Somebody reported this on stackoverflow. Before I spend too
much time thinking about how this ought to work, does anybody
have the elfload.c intended operation in their head still?
Bug description and analysis of what goes wrong below:

https://stackoverflow.com/questions/64956322/alignment-requirements-for-arm64-elf-executables-run-in-qemu-assembled-by-gas

Given this trivial asm:

===begin program.s===
// GNU Assembler, ARM64 Linux

.bss

.lcomm ARRAY, 16

.text

.global _start

_start:
    mov x8, 93 // exit sys num
    mov x0, 0 // success
    svc 0
===endit===

clang -nostdlib -fno-integrated-as -target aarch64-linux-gnu -s
program.s -o program.out

the resulting program.out works fine on a real kernel but makes
qemu-aarch64 SEGV:
$ ./build/x86/qemu-aarch64 /tmp/program.out
Segmentation fault (core dumped)

Looking at it with gdb, the segv is from QEMU itself, in zero_bss():

    if (host_start < host_map_start) {
        memset((void *)host_start, 0, host_map_start - host_start);
    }

We try to clear the memory from 'host_start' to 'host_map_start'
(the latter being the round-up-to-host-page version of the former),
but for this binary we never mmap()ed host_start as writeable,
so we segv inside the memset.

The guest-binary relevant bits of /proc/maps are:
00400000-00401000 r--p 00000000 08:15 5767333
  /tmp/program.out
00401000-01411000 ---p 00000000 00:00 0

The program header is:
Program Header:
    LOAD off    0x0000000000000000 vaddr 0x0000000000400000 paddr
0x0000000000400000 align 2**16
         filesz 0x00000000000000bc memsz 0x00000000000000bc flags r-x
    LOAD off    0x00000000000000c0 vaddr 0x00000000004100c0 paddr
0x00000000004100c0 align 2**16
         filesz 0x0000000000000000 memsz 0x0000000000000010 flags rw-

and in zero_bss() host_start == 0x4100c0, host_map_start == 0x411000,
last_bss == 0x411000. The code calls
 page_set_flags(start = 0x410000, end = 0x411000,
flags=PAGE_VALID|PAGE_READ|PAGE_WRITE)
with, I assume, the intention that that will make the memset() OK,
but page_set_flags() just sets up some data structure bits which will
mean that a subsequent SEGV will cause us to do a page_unprotect() that
sets the page as actually writeable.
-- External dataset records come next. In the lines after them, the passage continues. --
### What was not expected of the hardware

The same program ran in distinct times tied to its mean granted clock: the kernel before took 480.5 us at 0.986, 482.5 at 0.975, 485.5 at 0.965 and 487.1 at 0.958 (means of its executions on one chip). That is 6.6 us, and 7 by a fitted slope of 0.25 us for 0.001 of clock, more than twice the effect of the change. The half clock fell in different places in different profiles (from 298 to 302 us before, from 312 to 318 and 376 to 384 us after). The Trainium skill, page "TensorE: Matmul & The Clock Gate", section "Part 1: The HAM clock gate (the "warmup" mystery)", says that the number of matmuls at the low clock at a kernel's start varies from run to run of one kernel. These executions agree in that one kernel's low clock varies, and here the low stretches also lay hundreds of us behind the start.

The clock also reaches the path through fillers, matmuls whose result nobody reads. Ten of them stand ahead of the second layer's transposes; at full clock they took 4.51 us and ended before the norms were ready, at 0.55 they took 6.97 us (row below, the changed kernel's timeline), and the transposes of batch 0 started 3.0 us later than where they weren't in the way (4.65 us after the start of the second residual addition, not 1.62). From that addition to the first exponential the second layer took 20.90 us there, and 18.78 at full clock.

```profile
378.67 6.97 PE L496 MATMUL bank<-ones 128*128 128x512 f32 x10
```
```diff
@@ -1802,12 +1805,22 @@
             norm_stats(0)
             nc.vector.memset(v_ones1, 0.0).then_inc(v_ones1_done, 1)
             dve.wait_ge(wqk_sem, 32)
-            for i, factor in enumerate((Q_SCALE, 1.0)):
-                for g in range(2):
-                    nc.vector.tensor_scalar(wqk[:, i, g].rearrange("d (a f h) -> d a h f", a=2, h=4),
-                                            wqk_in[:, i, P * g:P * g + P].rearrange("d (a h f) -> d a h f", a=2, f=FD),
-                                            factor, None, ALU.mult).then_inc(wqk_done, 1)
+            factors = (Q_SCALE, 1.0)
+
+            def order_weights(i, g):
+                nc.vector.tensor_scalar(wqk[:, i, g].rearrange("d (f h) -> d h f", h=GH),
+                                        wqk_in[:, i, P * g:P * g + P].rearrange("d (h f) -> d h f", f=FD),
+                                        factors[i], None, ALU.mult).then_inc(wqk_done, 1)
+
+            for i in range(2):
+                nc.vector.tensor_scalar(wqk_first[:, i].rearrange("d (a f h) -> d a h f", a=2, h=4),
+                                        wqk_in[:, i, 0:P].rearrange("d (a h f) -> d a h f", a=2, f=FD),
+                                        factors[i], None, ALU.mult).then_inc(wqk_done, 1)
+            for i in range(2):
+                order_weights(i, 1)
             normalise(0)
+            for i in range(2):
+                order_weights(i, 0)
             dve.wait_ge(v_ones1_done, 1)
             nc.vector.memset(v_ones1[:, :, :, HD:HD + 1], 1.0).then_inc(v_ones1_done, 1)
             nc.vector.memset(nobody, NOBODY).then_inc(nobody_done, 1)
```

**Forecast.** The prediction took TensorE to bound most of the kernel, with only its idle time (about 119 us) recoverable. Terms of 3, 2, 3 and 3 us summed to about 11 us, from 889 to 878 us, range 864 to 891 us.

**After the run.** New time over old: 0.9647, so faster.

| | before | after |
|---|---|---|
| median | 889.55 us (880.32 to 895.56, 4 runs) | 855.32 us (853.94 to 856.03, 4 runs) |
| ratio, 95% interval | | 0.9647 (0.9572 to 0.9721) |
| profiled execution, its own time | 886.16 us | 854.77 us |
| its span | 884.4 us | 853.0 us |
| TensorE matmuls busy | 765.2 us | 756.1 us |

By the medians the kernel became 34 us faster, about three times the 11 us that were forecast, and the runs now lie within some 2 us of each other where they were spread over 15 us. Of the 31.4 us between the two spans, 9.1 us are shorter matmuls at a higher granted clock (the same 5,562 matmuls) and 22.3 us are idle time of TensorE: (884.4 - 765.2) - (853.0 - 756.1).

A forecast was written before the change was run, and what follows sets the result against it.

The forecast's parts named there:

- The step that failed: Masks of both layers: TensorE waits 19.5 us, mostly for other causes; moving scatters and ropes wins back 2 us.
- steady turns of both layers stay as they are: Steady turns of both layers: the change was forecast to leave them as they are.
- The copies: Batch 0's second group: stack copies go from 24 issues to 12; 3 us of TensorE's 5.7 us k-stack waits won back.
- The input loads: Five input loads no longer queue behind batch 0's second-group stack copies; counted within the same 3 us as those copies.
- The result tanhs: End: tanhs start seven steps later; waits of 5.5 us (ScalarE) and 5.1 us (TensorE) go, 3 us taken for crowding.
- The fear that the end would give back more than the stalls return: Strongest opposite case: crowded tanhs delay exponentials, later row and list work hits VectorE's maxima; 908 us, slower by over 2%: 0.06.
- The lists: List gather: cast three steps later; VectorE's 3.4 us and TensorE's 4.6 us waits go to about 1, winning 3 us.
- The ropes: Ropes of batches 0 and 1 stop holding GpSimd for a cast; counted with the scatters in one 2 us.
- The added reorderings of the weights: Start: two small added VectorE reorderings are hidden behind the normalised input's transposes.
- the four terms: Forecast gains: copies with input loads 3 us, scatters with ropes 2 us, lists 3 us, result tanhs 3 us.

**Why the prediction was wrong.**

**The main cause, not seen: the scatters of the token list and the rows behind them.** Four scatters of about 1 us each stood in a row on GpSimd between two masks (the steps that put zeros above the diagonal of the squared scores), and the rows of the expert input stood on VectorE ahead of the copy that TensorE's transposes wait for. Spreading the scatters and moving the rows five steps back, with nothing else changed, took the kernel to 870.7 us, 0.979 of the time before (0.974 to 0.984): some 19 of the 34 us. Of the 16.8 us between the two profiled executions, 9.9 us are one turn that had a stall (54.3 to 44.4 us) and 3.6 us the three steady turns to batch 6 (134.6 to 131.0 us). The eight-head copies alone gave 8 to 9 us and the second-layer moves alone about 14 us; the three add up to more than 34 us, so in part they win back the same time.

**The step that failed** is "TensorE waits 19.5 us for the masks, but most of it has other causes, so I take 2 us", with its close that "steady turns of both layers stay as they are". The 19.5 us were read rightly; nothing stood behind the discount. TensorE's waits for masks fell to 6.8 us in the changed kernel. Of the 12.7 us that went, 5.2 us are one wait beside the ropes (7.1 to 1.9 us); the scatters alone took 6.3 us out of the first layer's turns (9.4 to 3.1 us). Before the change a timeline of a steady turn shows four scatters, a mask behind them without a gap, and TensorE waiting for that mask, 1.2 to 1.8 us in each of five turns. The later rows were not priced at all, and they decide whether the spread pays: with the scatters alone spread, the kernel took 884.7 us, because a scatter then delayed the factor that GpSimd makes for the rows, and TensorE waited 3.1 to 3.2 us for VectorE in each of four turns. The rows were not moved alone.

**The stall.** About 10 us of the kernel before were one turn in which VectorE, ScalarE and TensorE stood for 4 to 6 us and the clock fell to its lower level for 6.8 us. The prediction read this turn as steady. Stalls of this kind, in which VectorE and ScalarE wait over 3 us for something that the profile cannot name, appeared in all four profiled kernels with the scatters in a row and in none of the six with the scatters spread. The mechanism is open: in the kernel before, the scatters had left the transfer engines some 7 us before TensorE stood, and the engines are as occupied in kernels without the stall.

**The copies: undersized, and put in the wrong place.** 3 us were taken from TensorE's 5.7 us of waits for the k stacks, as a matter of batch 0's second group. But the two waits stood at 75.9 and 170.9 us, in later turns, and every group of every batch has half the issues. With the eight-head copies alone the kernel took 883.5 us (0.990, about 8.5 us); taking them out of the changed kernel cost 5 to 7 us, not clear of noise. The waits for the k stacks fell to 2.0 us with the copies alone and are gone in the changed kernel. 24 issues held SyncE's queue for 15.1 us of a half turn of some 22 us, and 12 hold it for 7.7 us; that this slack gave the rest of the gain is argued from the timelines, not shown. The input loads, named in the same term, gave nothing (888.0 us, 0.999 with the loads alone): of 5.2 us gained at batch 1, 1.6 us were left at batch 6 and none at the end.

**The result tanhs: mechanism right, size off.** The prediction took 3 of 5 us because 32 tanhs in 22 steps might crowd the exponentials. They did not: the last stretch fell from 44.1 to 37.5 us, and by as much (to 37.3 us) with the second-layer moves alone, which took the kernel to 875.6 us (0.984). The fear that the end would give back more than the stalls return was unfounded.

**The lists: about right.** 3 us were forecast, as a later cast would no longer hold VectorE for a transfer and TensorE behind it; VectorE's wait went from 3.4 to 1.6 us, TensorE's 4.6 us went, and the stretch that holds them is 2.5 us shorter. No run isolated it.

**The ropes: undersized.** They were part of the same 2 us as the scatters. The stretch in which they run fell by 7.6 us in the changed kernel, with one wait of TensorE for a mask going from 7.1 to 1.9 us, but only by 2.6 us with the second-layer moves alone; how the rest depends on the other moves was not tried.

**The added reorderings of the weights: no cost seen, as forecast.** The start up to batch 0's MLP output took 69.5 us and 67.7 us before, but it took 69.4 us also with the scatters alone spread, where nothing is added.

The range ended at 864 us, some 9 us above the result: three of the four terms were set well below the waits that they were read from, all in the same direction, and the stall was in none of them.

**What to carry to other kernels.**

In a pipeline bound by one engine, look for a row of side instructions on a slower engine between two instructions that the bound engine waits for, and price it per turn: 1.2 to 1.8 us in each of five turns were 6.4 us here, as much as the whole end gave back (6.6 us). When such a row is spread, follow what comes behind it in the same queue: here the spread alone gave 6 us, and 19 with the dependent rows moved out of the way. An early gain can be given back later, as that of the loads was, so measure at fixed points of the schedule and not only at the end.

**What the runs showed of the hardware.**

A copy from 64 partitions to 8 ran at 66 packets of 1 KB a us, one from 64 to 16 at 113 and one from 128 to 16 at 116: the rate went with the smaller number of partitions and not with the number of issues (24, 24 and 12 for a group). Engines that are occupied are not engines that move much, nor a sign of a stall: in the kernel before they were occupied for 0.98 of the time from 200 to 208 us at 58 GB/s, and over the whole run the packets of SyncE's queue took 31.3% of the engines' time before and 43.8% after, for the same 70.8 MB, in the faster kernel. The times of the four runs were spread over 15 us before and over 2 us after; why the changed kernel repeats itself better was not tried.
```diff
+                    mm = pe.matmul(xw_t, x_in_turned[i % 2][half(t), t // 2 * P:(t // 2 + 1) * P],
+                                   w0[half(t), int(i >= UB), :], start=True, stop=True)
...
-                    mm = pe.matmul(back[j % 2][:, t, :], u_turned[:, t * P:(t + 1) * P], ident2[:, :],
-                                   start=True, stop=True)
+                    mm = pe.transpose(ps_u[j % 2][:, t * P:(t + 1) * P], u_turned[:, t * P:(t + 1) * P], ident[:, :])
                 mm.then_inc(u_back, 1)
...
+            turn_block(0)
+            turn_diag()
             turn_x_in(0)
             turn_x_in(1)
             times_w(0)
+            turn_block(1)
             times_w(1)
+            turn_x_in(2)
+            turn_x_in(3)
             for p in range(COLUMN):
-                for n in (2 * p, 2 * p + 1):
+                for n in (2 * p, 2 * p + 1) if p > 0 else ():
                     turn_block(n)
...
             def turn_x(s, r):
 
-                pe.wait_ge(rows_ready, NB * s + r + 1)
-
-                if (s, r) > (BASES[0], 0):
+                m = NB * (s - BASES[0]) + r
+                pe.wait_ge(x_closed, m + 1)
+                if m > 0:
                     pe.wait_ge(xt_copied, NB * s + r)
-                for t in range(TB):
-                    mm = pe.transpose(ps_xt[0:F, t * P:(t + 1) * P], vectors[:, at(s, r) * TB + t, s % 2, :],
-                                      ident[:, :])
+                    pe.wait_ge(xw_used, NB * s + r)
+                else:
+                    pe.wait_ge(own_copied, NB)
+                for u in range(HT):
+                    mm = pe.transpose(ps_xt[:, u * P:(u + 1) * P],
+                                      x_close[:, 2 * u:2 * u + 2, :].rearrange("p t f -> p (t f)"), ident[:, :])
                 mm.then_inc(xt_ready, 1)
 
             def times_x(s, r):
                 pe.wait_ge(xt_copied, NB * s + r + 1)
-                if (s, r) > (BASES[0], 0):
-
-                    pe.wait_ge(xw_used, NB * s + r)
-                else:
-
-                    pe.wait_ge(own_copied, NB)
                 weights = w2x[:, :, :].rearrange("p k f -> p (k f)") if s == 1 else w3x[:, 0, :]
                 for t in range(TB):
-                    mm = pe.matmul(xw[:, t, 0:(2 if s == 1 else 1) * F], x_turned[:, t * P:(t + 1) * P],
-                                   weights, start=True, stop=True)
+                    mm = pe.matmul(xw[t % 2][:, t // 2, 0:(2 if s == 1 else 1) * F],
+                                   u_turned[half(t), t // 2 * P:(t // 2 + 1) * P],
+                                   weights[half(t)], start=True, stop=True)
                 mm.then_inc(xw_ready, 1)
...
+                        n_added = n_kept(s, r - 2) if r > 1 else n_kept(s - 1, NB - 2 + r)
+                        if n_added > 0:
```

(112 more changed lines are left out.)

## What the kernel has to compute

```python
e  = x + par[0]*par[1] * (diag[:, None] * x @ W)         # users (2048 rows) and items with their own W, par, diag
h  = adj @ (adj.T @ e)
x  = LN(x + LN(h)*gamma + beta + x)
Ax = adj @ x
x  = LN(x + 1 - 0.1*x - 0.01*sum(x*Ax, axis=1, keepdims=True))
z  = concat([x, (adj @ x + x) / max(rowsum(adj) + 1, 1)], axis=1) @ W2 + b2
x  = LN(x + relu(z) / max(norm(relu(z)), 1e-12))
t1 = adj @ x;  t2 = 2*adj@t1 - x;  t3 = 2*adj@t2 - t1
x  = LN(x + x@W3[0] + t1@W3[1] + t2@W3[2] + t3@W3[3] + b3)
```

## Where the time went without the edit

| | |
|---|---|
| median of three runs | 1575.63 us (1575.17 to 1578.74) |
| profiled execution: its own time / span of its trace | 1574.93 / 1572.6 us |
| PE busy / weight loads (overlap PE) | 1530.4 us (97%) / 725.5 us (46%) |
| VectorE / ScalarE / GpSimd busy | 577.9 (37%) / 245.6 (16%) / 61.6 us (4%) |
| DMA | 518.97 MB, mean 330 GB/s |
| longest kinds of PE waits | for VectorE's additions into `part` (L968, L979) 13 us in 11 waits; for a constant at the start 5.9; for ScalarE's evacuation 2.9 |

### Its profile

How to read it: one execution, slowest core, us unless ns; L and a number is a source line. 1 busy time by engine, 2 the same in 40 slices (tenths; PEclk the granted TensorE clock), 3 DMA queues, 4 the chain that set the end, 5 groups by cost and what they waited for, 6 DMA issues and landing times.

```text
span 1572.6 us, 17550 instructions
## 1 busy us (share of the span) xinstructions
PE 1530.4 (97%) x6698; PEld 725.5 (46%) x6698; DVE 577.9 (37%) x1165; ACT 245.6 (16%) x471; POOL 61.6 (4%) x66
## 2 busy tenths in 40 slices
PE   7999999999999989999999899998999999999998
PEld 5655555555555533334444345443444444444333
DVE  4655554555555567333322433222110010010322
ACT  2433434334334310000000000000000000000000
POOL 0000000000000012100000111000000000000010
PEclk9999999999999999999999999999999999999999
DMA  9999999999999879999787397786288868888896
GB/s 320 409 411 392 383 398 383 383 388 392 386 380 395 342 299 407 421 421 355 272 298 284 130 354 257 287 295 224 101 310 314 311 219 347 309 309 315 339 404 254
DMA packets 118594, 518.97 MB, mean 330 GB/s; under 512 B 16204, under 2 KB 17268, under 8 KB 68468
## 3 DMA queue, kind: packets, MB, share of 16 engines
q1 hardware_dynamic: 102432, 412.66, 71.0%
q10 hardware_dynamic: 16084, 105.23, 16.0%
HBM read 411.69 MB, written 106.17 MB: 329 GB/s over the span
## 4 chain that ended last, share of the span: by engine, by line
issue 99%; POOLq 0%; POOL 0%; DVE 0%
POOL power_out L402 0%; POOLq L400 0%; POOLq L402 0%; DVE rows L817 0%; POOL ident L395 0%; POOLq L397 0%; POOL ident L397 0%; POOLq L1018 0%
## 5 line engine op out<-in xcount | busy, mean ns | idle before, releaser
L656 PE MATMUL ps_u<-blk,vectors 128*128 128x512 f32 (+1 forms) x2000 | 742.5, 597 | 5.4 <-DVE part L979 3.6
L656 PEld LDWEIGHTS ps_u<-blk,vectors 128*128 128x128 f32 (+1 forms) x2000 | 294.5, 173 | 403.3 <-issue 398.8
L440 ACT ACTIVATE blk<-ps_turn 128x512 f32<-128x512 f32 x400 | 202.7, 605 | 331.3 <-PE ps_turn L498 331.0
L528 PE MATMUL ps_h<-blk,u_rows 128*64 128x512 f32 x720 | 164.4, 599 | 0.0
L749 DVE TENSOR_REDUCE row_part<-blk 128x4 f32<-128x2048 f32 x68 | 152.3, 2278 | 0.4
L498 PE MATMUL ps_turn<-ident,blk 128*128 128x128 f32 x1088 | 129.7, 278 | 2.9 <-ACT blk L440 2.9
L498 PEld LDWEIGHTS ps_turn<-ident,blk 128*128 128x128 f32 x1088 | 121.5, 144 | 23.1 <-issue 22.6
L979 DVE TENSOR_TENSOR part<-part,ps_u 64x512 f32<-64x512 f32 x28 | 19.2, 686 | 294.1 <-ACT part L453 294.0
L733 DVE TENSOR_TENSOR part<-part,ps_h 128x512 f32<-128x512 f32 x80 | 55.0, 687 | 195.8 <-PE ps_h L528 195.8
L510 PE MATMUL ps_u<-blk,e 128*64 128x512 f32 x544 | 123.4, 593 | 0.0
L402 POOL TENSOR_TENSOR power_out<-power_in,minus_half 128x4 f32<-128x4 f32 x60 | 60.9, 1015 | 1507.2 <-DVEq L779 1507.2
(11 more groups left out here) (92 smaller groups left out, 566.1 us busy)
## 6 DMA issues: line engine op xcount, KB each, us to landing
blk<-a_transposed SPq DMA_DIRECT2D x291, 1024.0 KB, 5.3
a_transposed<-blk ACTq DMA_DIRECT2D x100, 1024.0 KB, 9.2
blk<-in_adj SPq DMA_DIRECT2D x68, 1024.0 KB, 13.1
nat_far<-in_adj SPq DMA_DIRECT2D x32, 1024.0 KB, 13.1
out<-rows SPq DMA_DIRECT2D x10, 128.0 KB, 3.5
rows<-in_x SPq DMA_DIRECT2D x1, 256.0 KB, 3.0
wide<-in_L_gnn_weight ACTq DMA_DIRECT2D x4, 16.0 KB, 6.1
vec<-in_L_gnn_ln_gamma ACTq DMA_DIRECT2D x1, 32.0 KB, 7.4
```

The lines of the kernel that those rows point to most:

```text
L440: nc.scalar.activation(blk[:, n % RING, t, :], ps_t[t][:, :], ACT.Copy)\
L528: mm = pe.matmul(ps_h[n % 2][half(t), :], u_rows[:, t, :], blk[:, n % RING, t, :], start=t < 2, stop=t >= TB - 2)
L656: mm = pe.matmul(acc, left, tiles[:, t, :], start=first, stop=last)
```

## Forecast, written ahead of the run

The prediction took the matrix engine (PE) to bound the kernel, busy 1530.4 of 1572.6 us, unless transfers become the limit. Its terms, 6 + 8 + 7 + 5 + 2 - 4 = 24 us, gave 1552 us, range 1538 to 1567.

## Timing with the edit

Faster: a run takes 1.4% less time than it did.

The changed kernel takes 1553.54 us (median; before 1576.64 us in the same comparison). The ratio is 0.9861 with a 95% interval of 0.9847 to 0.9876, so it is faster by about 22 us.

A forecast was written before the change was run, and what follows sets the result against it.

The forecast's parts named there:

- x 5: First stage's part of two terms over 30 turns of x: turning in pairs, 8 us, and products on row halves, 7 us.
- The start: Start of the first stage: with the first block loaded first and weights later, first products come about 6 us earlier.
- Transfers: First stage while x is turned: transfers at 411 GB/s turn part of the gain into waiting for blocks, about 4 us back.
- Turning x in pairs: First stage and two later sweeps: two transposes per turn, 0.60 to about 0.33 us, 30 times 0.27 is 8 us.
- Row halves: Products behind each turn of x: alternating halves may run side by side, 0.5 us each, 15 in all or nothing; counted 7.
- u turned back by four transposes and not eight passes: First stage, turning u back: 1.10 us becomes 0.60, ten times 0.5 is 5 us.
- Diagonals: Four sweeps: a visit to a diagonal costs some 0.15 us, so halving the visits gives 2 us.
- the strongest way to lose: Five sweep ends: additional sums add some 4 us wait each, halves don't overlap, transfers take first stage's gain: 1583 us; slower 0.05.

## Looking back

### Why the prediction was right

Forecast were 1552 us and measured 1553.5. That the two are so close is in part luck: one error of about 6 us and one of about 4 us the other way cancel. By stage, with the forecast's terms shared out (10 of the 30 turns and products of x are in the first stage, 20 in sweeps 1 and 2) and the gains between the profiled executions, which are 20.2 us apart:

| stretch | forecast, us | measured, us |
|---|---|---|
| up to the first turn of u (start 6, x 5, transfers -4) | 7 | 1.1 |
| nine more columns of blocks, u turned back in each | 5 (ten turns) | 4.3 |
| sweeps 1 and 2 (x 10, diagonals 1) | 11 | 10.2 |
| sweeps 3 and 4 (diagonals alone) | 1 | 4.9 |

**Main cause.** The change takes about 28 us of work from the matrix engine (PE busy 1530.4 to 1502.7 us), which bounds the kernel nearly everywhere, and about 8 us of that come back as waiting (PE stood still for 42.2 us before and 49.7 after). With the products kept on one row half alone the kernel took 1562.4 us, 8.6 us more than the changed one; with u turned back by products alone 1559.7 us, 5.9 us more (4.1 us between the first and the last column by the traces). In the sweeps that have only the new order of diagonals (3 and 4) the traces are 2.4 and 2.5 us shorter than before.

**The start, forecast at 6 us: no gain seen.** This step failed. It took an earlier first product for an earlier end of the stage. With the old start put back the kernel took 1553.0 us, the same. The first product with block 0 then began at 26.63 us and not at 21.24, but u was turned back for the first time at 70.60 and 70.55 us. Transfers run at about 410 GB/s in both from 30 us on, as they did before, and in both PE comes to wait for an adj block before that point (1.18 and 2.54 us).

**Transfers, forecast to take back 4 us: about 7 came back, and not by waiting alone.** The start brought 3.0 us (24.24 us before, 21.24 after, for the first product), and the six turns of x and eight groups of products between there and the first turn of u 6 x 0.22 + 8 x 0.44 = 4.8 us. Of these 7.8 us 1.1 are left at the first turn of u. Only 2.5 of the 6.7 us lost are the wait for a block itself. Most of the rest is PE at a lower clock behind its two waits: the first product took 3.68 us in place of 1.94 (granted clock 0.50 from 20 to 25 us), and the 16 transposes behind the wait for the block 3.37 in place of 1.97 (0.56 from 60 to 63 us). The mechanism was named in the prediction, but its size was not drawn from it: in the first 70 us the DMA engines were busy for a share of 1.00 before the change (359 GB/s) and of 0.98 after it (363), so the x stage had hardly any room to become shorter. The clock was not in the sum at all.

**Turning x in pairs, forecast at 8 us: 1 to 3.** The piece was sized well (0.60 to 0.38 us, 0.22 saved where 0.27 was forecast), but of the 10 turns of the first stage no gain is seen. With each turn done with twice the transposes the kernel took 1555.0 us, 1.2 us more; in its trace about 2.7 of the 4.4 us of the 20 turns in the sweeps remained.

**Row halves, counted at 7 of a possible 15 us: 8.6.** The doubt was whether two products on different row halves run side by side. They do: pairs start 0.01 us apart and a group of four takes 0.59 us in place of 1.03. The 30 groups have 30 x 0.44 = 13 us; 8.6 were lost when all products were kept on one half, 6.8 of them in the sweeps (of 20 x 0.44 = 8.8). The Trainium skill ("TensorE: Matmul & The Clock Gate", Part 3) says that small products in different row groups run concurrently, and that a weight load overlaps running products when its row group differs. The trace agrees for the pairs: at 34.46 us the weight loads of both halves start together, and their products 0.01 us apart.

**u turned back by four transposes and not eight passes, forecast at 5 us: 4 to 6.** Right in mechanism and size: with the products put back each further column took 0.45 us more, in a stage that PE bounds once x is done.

Unfortunately the SIGSEGV handler
is not installed until quite late in linux-user/main.c, so when the
memset() in zero_bss() SEGVs QEMU just dies.

Should we try to get the SEGV handler working earlier in initialization
(it's pretty hairy machinery so that could be tricky) or should
elfload.c be mprotect()ing things appropriately itself?